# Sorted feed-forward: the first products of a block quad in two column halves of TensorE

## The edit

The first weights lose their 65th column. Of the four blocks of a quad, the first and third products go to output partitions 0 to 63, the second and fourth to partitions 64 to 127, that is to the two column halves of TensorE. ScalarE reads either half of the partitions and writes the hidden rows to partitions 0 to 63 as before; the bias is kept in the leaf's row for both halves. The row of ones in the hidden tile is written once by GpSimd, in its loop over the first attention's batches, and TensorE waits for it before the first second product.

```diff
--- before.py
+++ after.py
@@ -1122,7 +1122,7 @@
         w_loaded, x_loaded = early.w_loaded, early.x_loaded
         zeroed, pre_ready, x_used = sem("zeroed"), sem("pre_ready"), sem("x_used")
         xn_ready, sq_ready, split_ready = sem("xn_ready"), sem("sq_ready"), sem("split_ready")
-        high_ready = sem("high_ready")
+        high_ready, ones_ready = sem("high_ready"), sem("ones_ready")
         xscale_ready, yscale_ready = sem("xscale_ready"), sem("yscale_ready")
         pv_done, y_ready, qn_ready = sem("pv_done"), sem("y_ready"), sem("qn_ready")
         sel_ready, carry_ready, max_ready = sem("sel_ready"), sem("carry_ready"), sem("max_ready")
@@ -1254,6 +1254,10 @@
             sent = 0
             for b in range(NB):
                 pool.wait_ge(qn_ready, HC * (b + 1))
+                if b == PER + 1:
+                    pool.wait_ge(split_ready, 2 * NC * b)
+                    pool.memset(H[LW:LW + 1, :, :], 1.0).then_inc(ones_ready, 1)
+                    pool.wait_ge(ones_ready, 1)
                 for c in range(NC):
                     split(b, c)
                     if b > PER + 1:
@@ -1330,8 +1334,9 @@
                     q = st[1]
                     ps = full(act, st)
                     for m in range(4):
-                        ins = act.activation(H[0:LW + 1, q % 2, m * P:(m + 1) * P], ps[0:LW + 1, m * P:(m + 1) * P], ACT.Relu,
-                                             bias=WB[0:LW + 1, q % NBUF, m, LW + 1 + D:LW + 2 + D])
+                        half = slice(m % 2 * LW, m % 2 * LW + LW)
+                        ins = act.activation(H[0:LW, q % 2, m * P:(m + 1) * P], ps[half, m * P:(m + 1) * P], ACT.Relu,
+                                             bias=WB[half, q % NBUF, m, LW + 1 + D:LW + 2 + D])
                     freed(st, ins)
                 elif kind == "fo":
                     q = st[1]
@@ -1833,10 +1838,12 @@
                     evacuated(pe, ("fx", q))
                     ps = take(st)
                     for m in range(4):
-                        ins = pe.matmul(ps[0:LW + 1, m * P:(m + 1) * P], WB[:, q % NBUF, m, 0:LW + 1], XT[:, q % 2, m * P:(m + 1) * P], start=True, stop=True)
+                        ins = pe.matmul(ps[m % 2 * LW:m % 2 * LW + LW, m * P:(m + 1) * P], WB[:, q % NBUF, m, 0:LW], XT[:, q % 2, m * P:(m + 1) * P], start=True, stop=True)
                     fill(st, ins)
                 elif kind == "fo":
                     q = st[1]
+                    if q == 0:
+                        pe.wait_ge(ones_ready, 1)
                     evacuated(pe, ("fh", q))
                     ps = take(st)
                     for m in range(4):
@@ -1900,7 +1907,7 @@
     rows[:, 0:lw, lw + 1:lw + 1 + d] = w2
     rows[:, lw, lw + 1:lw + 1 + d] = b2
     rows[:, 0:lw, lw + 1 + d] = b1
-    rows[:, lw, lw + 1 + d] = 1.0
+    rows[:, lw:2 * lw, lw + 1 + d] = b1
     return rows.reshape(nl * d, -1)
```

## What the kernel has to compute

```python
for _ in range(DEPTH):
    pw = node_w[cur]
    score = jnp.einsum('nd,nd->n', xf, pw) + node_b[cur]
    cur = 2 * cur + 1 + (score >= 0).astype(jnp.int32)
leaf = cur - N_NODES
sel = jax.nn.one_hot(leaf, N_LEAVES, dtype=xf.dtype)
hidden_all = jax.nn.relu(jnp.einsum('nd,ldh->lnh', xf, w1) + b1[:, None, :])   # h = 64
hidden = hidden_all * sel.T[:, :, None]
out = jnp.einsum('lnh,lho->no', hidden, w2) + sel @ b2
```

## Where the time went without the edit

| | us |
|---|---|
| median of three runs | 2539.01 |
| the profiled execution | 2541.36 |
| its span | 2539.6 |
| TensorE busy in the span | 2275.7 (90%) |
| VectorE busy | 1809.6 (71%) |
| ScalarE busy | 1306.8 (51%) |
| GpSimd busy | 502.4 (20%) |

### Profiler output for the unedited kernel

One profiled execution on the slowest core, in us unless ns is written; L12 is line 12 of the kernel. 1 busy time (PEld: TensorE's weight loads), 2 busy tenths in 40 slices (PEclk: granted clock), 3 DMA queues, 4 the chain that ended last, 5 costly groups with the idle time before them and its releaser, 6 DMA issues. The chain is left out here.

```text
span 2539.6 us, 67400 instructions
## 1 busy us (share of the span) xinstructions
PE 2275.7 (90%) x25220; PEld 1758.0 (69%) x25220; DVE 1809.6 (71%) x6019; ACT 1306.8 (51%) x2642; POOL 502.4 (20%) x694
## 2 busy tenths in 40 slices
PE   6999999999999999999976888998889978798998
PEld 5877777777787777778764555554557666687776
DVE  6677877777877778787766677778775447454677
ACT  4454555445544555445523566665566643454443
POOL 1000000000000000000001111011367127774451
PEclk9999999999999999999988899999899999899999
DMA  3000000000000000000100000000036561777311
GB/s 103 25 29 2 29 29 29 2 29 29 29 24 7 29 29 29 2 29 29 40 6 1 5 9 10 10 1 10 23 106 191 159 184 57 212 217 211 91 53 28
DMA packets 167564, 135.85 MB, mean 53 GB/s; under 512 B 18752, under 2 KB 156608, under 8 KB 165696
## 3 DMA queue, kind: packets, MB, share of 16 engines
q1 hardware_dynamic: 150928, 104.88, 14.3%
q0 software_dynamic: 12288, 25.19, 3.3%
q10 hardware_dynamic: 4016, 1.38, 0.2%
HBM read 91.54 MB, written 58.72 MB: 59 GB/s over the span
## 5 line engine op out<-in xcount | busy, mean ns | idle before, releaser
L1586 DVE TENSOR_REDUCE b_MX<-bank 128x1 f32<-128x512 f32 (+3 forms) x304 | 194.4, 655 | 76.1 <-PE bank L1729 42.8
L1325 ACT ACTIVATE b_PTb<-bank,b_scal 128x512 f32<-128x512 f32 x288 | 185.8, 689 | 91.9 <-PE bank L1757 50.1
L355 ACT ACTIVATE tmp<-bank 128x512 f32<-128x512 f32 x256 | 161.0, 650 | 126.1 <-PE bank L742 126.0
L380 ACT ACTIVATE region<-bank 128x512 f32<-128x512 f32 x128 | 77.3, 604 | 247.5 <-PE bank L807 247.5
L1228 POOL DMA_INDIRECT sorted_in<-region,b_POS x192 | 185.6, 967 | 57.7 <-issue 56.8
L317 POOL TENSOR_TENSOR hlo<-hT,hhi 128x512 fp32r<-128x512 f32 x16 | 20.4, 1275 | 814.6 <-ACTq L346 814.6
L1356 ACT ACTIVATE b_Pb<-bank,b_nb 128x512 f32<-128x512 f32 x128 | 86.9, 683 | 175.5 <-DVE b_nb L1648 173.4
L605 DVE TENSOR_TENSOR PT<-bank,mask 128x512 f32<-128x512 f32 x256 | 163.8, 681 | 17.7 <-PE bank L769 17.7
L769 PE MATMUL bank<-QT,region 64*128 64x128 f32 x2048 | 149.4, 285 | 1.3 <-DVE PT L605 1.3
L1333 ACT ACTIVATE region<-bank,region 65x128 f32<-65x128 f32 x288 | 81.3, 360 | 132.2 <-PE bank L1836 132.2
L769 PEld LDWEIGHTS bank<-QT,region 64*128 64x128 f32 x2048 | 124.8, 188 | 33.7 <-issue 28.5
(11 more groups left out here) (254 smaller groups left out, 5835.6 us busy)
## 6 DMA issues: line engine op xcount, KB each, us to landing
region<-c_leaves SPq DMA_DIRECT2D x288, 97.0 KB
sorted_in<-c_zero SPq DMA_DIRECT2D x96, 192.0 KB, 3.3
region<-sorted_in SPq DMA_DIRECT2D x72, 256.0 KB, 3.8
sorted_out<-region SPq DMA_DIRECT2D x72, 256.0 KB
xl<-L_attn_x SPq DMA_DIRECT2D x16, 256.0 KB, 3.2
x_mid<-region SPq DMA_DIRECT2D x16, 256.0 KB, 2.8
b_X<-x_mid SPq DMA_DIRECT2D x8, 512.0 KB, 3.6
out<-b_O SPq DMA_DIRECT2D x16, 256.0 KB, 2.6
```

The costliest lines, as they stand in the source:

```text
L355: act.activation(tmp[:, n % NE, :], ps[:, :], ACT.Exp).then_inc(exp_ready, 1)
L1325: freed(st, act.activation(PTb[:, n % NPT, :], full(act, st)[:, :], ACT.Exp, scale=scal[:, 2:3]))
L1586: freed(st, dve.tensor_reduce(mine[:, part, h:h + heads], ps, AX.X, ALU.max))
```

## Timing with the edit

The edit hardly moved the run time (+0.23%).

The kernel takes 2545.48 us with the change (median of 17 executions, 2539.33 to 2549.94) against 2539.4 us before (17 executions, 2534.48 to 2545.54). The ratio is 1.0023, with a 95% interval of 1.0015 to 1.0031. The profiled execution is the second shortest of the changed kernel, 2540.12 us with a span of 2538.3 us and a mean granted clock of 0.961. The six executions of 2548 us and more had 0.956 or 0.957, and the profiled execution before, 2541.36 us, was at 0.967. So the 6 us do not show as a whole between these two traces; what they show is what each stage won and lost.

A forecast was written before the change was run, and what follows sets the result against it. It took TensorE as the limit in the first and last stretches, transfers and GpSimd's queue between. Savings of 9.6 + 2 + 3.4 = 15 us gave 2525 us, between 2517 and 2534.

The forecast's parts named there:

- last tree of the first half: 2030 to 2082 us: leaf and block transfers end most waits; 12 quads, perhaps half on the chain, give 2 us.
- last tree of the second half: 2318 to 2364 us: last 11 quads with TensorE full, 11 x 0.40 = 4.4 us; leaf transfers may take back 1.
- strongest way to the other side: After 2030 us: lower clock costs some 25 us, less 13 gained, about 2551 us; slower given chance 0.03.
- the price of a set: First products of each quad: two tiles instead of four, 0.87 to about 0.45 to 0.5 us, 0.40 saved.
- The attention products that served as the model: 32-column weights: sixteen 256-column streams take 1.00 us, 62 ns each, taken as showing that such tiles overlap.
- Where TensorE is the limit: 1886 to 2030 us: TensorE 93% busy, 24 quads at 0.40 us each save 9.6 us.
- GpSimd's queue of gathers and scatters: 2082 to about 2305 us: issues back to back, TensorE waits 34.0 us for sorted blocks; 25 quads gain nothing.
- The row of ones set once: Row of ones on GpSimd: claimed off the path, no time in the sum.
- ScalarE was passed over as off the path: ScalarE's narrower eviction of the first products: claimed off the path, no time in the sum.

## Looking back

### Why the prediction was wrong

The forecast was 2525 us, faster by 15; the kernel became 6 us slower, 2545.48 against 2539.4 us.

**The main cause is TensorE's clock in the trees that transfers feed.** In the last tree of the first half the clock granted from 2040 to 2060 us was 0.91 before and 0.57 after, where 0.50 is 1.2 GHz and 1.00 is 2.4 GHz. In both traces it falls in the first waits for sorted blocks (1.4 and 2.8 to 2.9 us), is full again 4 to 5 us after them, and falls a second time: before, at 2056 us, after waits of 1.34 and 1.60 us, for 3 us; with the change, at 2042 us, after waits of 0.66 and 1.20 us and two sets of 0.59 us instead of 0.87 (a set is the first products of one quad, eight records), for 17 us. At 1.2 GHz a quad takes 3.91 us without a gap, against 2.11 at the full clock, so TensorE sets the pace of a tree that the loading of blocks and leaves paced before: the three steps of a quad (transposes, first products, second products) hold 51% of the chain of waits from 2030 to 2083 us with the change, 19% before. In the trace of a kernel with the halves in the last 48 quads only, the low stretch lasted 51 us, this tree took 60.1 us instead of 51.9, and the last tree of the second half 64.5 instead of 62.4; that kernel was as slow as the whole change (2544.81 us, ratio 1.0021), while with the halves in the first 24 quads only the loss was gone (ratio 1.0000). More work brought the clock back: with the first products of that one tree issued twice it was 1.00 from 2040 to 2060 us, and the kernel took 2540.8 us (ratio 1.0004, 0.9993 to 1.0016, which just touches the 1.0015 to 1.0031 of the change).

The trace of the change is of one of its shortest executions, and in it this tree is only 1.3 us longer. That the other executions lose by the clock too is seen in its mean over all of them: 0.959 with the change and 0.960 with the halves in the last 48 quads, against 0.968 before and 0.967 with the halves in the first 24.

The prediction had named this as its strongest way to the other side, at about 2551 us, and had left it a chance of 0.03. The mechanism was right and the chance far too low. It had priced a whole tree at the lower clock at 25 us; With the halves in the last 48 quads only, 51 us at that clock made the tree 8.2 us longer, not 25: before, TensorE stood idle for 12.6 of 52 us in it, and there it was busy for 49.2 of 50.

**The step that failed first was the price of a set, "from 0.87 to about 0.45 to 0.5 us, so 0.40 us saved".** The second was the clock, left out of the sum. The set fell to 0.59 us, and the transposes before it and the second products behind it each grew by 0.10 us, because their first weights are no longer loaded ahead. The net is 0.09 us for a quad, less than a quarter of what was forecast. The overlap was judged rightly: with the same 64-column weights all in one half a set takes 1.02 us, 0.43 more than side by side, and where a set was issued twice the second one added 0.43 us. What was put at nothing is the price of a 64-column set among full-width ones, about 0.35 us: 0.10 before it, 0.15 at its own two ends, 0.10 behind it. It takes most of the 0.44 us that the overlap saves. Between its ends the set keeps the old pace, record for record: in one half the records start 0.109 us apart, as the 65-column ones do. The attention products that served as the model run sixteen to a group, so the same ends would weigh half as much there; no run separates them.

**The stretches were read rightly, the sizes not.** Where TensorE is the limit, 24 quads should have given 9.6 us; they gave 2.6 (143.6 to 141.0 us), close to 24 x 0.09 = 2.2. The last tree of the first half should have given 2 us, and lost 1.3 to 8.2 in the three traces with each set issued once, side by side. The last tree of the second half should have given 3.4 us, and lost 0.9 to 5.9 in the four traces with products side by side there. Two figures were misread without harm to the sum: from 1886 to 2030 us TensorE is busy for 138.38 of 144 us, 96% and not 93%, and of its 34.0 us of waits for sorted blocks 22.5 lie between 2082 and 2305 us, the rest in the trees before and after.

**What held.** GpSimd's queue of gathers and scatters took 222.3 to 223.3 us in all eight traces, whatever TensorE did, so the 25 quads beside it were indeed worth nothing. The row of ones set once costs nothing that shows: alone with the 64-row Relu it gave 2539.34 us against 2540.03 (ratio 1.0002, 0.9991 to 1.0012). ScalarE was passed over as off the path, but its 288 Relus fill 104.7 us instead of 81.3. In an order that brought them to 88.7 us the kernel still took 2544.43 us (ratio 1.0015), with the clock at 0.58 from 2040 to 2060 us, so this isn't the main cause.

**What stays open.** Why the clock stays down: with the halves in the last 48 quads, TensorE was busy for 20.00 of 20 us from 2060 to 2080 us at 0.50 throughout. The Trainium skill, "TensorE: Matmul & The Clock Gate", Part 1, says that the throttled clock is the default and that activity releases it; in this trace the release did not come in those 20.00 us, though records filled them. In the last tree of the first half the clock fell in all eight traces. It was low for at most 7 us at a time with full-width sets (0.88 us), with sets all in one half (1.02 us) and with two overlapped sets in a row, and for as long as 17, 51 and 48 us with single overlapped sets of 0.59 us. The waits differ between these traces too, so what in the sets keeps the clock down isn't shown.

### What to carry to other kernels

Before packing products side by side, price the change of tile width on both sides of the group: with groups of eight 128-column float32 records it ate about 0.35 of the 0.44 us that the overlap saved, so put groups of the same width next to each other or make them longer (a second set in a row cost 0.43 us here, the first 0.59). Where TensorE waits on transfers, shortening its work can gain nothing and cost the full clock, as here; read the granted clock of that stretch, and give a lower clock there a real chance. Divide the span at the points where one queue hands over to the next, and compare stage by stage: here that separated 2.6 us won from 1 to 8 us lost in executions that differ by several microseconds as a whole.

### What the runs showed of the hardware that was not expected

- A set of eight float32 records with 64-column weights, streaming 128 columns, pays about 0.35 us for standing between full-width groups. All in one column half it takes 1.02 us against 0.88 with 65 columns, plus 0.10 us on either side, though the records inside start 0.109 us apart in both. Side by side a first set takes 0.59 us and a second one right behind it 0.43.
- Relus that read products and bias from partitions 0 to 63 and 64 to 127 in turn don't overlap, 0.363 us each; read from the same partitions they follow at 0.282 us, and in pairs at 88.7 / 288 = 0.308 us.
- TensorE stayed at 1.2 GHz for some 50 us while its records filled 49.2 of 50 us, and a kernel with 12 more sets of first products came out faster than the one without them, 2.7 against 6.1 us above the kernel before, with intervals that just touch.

──────────────────────────────

### [Problem]
The range runs from the line above containing "The trace of the" to the line containing "The prediction had", inclusive. Restate those lines word for word and no others.

### [The answer]
The trace of the change is of one of its shortest executions, and in it this tree is only 1.3 us longer. That the other executions lose by the clock too is seen in its mean over all of them: 0.959 with the change and 0.960 with the halves in the last 48 quads, against 0.968 before and 0.967 with the halves in the first 24.

The prediction had named this as its strongest way to the other side, at about 2551 us, and had left it a chance of 0.03. The mechanism was right and the chance far too low. It had priced a whole tree at the lower clock at 25 us; With the halves in the last 48 quads only, 51 us at that clock made the tree 8.2 us longer, not 25: before, TensorE stood idle for 12.6 of 52 us in it, and there it was busy for 49.2 of 50.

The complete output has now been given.